Или нет... Таких потом будет не один и не два. Это ли война?! Наверное, война - настоящая и без прикрас - это когда сквозь "оптику" снайперской винтовки вдруг в последний момент замечаешь направленный прямо на тебя из-за одинокого дерева на отдалённом взгорке ствол гранатомёта. А прямо над ним - завязанные в пучок чёрные аки крыло ворона длинные девичьи волосы, перетянутые зеленью ткани. И у тебя есть только один миг, чтобы многое понять, отделить зёрна от плевел, переосмыслить. Ведь там, где война диктует свои законы, перестают работать многие знакомые всем и каждому привычки, пристрастия, сомнения. Один небольшой нюанс - и здание, днём верой и правдой служащее школой для мелюзги, ночью превращается в укрепсооружение с засевшими в ней бандитами, ещё вчера мирно приводившими своих детей учить арифметику. Встретишь эту девчонку у торговой лавки, покупающей хлеб - и улыбнёшься чистому карему взгляду. А сейчас эти карие глаза смотрят в твою сторону через холодный металл прицельного приспособления взведённого гранатомёта "Муха", и чистота в них также холодна, как лёд. И вереницей в мозгу твоём проносятся мысли; спеша успеть, они обгоняют друг дружку, словно скаковые лошади на ипподроме: "она видит? может, нет? красивая, жалко... успеть!" И снова горы многократным эхом отвечают на выстрел. И ты видишь появившуюся вдруг аккуратную дырочку в прекрасном лбу незнакомки; в следующее мгновение сила удара каким-то неестественным образом отбрасывает назад и вверх тело девчонки, увлекая за собой и её руки, всё ещё обнимающие опасную "неигрушку". И тут же успеваешь увидеть спонтанную сработку гранатомёта, вдруг и всё же пославшего снаряд в полёт, но далеко в сторону и не страшно...

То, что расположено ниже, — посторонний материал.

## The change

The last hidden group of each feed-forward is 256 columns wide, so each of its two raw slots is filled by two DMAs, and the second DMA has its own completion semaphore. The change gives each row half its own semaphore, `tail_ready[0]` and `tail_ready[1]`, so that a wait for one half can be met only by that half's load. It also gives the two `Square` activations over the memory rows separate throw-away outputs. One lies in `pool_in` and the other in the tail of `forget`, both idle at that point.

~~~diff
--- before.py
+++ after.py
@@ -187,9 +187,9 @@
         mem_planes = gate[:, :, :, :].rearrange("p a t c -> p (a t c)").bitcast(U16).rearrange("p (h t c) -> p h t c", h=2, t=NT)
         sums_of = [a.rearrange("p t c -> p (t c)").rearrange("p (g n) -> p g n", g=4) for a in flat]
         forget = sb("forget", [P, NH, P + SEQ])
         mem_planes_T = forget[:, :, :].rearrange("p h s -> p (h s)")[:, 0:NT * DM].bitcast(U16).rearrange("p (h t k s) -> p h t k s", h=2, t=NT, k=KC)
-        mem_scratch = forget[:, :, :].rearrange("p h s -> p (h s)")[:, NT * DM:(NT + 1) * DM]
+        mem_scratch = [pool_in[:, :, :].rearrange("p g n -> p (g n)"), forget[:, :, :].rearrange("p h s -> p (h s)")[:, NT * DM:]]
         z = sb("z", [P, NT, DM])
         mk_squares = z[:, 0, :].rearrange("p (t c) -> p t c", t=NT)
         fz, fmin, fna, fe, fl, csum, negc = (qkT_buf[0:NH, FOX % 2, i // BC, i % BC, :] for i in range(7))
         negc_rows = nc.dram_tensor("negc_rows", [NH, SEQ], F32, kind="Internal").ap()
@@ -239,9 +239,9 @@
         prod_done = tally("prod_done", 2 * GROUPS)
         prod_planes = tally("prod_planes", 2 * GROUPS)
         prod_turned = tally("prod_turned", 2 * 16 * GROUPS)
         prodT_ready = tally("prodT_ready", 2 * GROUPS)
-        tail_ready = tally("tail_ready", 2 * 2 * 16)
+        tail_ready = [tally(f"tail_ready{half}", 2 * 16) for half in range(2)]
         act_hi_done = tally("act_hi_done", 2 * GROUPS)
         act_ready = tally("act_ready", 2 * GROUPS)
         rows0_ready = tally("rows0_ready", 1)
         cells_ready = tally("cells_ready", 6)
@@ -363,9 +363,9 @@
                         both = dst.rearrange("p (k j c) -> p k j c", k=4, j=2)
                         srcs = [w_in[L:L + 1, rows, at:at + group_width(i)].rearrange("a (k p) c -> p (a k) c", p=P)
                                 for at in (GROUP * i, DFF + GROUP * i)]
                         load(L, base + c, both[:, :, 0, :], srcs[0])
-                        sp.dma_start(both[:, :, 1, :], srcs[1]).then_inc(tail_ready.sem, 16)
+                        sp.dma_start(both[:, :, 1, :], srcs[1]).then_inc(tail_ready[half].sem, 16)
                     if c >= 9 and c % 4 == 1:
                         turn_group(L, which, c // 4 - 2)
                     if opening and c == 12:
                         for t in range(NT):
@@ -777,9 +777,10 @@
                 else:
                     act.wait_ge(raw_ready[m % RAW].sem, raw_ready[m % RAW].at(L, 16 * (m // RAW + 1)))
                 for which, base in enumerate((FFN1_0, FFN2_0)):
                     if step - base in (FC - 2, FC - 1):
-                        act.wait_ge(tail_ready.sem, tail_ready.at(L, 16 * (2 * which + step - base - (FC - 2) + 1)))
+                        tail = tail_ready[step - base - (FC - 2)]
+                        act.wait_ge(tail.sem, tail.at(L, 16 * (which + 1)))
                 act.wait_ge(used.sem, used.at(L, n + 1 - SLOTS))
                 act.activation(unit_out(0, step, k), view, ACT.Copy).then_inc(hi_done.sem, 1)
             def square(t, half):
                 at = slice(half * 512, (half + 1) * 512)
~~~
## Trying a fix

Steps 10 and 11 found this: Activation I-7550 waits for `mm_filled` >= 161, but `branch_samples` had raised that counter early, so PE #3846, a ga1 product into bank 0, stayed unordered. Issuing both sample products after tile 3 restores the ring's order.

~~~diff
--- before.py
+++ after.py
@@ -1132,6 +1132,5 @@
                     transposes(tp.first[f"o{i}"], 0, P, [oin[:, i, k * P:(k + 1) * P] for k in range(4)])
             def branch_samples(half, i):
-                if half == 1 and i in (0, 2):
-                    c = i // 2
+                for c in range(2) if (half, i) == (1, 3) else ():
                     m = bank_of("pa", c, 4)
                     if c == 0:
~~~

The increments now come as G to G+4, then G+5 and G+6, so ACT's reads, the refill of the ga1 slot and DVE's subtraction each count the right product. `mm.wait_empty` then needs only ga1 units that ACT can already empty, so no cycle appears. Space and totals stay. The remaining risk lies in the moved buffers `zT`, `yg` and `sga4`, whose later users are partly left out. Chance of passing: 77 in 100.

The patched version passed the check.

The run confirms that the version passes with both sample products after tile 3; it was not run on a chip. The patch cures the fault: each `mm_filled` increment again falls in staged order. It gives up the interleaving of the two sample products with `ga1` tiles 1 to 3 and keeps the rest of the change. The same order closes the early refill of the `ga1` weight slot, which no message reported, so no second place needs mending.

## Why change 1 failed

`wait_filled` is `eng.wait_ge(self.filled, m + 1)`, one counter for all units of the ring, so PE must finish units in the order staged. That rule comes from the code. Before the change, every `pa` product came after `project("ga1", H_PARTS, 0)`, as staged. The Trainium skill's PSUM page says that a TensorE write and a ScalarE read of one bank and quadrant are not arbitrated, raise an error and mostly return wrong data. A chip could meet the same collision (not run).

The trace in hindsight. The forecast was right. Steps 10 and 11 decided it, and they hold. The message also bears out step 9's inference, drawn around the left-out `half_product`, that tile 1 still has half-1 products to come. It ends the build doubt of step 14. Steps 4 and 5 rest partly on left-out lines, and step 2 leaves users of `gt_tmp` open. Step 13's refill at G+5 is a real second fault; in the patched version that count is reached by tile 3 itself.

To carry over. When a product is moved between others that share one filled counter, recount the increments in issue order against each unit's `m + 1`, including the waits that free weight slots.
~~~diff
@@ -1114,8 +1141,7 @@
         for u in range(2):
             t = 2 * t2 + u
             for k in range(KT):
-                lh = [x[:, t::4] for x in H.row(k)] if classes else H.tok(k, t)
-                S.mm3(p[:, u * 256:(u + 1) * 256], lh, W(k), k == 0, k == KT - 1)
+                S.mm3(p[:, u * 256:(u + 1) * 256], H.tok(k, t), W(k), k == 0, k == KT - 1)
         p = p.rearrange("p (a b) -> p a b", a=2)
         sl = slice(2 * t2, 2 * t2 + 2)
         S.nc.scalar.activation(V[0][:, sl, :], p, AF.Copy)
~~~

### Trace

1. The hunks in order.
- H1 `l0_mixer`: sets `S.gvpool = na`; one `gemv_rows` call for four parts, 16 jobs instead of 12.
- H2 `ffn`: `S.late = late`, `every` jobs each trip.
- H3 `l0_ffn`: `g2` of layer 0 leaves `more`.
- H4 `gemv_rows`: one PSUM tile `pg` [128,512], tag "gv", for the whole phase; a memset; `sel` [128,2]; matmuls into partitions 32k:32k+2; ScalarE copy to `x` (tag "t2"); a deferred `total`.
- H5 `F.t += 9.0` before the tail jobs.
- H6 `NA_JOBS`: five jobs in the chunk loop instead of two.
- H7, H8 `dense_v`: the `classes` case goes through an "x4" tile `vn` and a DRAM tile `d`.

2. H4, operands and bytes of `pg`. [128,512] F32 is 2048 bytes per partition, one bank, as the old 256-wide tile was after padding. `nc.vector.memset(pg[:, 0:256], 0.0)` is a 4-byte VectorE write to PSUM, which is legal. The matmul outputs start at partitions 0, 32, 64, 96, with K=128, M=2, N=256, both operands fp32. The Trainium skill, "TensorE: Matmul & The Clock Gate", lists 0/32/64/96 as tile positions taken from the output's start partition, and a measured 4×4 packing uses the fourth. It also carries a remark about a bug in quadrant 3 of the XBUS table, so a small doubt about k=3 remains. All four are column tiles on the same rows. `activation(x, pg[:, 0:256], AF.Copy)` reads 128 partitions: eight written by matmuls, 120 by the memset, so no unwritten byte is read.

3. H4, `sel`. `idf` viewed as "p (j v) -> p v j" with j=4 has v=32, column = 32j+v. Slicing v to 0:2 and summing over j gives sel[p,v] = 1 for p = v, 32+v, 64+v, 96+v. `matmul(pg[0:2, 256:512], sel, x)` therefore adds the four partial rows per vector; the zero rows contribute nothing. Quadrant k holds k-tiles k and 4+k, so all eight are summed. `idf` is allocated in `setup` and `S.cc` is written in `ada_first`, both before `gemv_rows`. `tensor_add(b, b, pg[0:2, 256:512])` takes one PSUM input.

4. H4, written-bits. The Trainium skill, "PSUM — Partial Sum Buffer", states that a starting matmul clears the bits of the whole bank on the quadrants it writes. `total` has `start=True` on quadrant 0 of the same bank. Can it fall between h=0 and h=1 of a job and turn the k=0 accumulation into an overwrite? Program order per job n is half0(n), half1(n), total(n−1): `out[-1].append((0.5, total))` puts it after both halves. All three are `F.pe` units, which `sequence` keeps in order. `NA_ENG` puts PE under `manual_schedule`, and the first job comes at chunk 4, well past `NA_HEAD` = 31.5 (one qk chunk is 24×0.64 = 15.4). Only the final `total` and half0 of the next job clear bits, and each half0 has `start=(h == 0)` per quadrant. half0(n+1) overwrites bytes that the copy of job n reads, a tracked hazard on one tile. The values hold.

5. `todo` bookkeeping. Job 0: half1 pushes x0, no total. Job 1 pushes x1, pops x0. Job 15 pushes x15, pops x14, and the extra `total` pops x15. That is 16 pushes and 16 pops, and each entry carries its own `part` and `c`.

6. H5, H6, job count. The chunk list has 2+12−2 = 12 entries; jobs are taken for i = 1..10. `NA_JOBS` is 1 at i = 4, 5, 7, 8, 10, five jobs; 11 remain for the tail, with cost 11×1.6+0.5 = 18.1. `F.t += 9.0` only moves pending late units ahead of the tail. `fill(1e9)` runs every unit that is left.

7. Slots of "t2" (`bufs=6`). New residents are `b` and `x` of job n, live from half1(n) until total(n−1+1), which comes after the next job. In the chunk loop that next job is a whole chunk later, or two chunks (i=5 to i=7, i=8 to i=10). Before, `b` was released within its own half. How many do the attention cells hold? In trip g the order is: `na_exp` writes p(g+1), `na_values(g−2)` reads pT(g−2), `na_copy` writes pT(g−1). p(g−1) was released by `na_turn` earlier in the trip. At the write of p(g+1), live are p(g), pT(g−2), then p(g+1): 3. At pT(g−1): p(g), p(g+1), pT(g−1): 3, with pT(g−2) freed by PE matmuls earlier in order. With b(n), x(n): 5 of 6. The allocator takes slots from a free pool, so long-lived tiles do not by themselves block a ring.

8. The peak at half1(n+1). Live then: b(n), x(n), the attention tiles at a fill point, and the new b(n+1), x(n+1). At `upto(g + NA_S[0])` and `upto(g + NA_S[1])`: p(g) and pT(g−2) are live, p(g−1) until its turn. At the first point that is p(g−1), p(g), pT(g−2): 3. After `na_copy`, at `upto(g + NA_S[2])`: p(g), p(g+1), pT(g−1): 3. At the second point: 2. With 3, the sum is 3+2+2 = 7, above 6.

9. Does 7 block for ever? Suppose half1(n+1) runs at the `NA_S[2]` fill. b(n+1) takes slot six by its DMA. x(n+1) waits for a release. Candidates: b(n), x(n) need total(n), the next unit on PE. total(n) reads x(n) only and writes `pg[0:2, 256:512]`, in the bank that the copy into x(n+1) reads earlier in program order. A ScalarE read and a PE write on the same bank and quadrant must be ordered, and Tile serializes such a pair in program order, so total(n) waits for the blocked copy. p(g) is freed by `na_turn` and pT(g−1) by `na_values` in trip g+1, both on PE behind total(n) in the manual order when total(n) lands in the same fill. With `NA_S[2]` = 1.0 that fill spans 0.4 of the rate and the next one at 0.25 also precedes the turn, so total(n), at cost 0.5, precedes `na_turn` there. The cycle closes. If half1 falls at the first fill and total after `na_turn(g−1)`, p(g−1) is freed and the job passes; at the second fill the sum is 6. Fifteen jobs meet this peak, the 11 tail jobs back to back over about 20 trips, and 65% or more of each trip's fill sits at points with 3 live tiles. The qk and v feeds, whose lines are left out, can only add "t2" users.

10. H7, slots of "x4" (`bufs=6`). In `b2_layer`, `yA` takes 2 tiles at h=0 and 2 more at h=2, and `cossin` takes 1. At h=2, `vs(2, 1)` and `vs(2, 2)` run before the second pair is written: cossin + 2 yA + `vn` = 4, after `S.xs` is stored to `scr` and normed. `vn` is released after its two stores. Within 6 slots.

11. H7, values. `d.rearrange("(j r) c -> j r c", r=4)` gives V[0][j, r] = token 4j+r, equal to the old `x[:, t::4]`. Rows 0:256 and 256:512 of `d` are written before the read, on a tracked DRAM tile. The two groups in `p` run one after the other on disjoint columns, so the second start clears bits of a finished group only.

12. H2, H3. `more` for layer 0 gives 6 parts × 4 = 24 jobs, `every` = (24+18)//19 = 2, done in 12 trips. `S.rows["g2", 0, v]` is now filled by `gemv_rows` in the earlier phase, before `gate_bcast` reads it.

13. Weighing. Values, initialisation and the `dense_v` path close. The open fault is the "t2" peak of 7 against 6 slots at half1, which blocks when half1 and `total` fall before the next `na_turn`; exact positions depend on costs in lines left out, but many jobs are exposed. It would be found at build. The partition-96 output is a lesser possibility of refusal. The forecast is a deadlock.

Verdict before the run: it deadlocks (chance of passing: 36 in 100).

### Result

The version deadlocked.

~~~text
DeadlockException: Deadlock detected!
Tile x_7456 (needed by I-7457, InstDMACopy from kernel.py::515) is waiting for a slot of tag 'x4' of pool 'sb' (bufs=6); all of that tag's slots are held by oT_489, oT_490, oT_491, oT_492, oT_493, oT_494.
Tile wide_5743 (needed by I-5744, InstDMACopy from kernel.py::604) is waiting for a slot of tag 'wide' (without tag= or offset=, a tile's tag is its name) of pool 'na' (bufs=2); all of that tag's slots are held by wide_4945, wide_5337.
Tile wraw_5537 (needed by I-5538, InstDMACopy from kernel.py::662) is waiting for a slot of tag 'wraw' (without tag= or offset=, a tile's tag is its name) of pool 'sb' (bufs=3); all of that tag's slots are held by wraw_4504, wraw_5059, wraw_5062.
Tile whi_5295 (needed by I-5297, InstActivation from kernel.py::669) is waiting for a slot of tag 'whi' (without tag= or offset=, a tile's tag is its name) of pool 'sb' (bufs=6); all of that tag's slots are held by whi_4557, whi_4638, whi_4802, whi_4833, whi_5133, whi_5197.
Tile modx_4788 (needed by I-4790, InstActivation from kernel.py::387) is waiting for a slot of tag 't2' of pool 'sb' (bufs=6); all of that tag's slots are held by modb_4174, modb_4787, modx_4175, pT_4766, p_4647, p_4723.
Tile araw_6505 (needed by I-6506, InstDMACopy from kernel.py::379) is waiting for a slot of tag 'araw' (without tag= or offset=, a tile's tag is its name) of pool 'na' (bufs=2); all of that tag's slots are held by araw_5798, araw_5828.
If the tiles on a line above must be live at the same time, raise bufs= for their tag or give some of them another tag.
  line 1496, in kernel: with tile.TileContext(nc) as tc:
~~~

...Часто хочется спросить в ответ: "Тебе приходилось убивать? Не зайца, не утку на взлёте, не медведя. Человека". Не спрашивал. Потому что реакция как правило совсем не та, которой бы хотелось, а та, которую ждёшь. Люди так устроены, что лишение жизни равного себе - читай: другого человека - воспринимается душой и сердцем, разумом и сознанием только как ужас. Потому что человек, в отличие от множества иных животных способен мыслить. Отсюда и тот шок после того, когда это случилось впервые. И очень хорошо, если это произошло во время боя, когда нет ни времени, ни возможности копаться в чуланах и подвалах собственной совести, души и разума. Но мысли всё равно бередят душу, выталкивая откуда-то изнутри тебя ком величиной с хороший апельсин; и этот ком прочно застреёт под кадыком в горле, мешая мыслить, видеть, слышать и говорить. А судорожные попытки проглотить его вызывают тошноту, которая способна вывернуть наизнанку все твои внутренности; перед взором плывут деревья, травы, небо и горы. Раз за разом твоё сознание вновь и вновь прокручивает аки старое кино эпизод с твоим выстрелом: звук выстрела, отдача, отлетающее взад поверженное тело, нечленораздельные вскрики... И кровь. Много крови.

Это совсем не так, как в кино. И очень важно не сойти с ума. Очень важно не сассоциировать себя с преступником, потому что это твоя война. И здесь всё намного серьёзнее, чем по эту, мирную сторону реки... Здесь важно всегда помнить, что если не ты, то тебя... А самое страшное на войне - не свист пуль, не взрывы гранат, не грохот орудий. Самое страшное - стоны смертельно раненых друзей и товарищей. И их смерть.